Denis Szabo[1]. Fondateur de Criminologie, directeur de 1968 à 1987

Lorsque fut créé en 1960 le programme de Maîtrise ès Arts en Criminologie à l’Université de Montréal, ma préoccupation principale était d’assurer à long terme le prestige scientifique de la nouvelle discipline. En effet, les enseignements déjà bien établis tels que la psychologie et les autres sciences sociales considéraient avec un certain scepticisme la vocation scientifique de notre discipline. Celle-ci, dès l’abord, était d’orientation professionnelle. Ainsi, le service social, déjà bien établi, fut reconnu par sa valeur de formation pratique ; beaucoup cependant s’interrogeaient sur sa valeur proprement scientifique.

Le danger pour la criminologie était évident : nos diplômés étaient en effet destinés, essentiellement, à l’intervention auprès des délinquants, des déviants, des détenus, des personnes judiciarisées et à la gestion des services d’administration de la justice et de la sécurité publique. Or, cette intervention devait avoir, à l’instar de la médecine, un fondement scientifique si elle devait se qualifier pleinement comme une véritable discipline d’enseignement. La vocation vers la pratique de l’intervention était incontournable : c’était la justification même de la formation de nos criminologues. Mais pour en assurer la qualité basée sur la recherche scientifique, il était indispensable que le nouveau département et par la suite École soit aussi un centre de recherche de haut niveau.

C’est là que se trouvait le défi que l’équipe toute jeune du département devait relever. Or, un important critère de la qualité de cette recherche était la publication des résultats de nos travaux. Ceux-ci devaient être présentés à l’attention critique du monde scientifique national et international. La qualité particulière, originale, de caractère interdisciplinaire de l’équipe des enseignants/chercheurs méritait l’attention du monde académique : médecins, psychologues, sociologues, juristes, politologues conjuguaient leurs efforts dans l’étude des sources, des formes, des caractéristiques des comportements délinquants et de la réaction sociale que ceux-ci provoquent.

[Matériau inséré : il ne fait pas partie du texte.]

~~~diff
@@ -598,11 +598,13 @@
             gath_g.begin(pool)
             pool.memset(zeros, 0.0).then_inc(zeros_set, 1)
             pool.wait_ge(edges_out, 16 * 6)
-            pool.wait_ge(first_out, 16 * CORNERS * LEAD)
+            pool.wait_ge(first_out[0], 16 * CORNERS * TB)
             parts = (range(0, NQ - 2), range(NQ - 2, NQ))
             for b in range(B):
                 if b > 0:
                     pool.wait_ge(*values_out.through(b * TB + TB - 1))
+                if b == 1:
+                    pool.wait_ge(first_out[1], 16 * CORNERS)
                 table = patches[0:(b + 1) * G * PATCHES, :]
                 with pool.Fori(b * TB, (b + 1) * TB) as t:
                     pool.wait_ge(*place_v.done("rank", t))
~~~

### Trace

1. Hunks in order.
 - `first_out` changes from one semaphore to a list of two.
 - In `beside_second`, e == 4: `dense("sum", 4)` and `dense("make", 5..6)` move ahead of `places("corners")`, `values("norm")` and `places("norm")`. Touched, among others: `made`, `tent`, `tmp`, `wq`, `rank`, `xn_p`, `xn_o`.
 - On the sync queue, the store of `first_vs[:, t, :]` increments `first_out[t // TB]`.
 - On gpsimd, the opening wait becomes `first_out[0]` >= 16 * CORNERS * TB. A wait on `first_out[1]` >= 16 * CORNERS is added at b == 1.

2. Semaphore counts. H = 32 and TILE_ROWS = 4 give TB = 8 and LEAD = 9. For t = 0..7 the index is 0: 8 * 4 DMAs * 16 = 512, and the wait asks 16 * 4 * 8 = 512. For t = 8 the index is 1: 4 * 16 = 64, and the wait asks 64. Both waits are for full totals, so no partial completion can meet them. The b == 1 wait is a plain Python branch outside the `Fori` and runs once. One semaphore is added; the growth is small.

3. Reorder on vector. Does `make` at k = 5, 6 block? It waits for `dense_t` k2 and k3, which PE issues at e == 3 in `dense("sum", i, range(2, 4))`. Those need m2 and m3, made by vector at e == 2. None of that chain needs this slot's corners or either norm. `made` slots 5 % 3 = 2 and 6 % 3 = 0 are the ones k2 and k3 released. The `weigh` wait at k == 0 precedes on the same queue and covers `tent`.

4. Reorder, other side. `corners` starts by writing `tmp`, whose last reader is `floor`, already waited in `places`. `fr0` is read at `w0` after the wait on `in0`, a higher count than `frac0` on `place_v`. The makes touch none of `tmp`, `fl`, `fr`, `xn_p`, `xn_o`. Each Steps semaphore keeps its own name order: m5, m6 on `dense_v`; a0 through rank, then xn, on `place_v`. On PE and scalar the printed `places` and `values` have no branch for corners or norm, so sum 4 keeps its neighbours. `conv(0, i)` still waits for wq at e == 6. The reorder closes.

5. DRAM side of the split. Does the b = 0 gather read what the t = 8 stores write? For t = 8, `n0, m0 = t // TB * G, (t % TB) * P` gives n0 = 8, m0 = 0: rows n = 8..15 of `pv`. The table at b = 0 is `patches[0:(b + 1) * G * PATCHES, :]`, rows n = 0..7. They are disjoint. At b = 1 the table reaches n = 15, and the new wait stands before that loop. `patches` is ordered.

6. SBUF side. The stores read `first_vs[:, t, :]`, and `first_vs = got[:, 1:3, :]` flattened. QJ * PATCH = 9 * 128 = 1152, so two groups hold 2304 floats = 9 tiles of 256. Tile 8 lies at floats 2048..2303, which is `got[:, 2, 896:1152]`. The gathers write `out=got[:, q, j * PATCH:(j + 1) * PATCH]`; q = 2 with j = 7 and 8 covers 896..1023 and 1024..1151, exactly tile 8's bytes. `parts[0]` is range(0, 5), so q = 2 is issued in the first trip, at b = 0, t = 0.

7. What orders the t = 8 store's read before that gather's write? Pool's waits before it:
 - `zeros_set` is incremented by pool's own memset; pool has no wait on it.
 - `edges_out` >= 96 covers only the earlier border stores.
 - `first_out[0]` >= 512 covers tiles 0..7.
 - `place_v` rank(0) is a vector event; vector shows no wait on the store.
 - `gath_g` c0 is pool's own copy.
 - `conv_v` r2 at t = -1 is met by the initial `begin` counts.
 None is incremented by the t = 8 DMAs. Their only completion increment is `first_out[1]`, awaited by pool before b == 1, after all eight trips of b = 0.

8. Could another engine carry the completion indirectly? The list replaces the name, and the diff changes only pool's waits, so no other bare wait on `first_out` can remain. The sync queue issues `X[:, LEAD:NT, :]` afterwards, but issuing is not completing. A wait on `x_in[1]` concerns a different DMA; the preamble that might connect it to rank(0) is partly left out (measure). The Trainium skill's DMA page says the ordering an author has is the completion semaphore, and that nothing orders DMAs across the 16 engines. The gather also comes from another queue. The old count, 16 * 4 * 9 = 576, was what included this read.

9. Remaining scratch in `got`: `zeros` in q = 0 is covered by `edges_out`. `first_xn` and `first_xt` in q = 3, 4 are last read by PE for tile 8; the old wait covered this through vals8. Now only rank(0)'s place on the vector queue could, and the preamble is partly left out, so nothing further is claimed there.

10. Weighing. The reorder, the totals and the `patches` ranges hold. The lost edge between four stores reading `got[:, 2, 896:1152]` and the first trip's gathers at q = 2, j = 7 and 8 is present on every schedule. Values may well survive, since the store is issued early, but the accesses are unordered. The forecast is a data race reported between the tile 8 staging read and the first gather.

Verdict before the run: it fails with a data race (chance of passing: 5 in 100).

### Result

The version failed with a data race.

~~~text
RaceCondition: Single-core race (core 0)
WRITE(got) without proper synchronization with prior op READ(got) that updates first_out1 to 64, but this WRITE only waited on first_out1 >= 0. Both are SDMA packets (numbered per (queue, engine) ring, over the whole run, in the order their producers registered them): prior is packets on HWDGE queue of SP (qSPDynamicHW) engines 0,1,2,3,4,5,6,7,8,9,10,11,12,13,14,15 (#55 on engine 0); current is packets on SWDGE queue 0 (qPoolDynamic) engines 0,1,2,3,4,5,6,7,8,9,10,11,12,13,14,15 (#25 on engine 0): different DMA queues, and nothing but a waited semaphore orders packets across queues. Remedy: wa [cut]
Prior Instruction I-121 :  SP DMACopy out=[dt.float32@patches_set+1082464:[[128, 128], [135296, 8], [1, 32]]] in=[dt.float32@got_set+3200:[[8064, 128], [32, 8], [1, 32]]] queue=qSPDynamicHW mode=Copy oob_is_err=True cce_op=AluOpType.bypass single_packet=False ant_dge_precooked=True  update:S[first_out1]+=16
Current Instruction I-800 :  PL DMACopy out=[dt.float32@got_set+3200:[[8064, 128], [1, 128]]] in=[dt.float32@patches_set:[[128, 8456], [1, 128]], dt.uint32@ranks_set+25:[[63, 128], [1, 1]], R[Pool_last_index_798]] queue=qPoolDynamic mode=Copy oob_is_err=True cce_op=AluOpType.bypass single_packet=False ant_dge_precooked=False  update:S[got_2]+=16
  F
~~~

C’est cette préoccupation de présenter la criminologie comme une science qui a présidé en 1968 au choix du premier titre de la revue, Acta criminologica, qui soulignait le sérieux de sa vocation scientifique. Les premiers numéros contenaient de substantiels mémoires produits par les chercheurs de l’équipe, écartant toute référence à l’actualité de la scène criminelle. Au fil des années, plus confiants dans nos forces, nous passions en 1975 à la formule, qui existe jusqu’à nos jours, des numéros thématiques. Les thèmes les plus divers embrassent carrément l’actualité que présente la politique criminelle en pleine transformation, engageant des réformes majeures de modernisation de nos appareils institutionnels. L’examen des titres témoigne bien de ce souci de service et reflète les divers aspects de l’actualité de la question criminelle au Québec et au Canada. La revue prend ainsi sa place parmi les publications périodiques bien établies dans le monde national et international.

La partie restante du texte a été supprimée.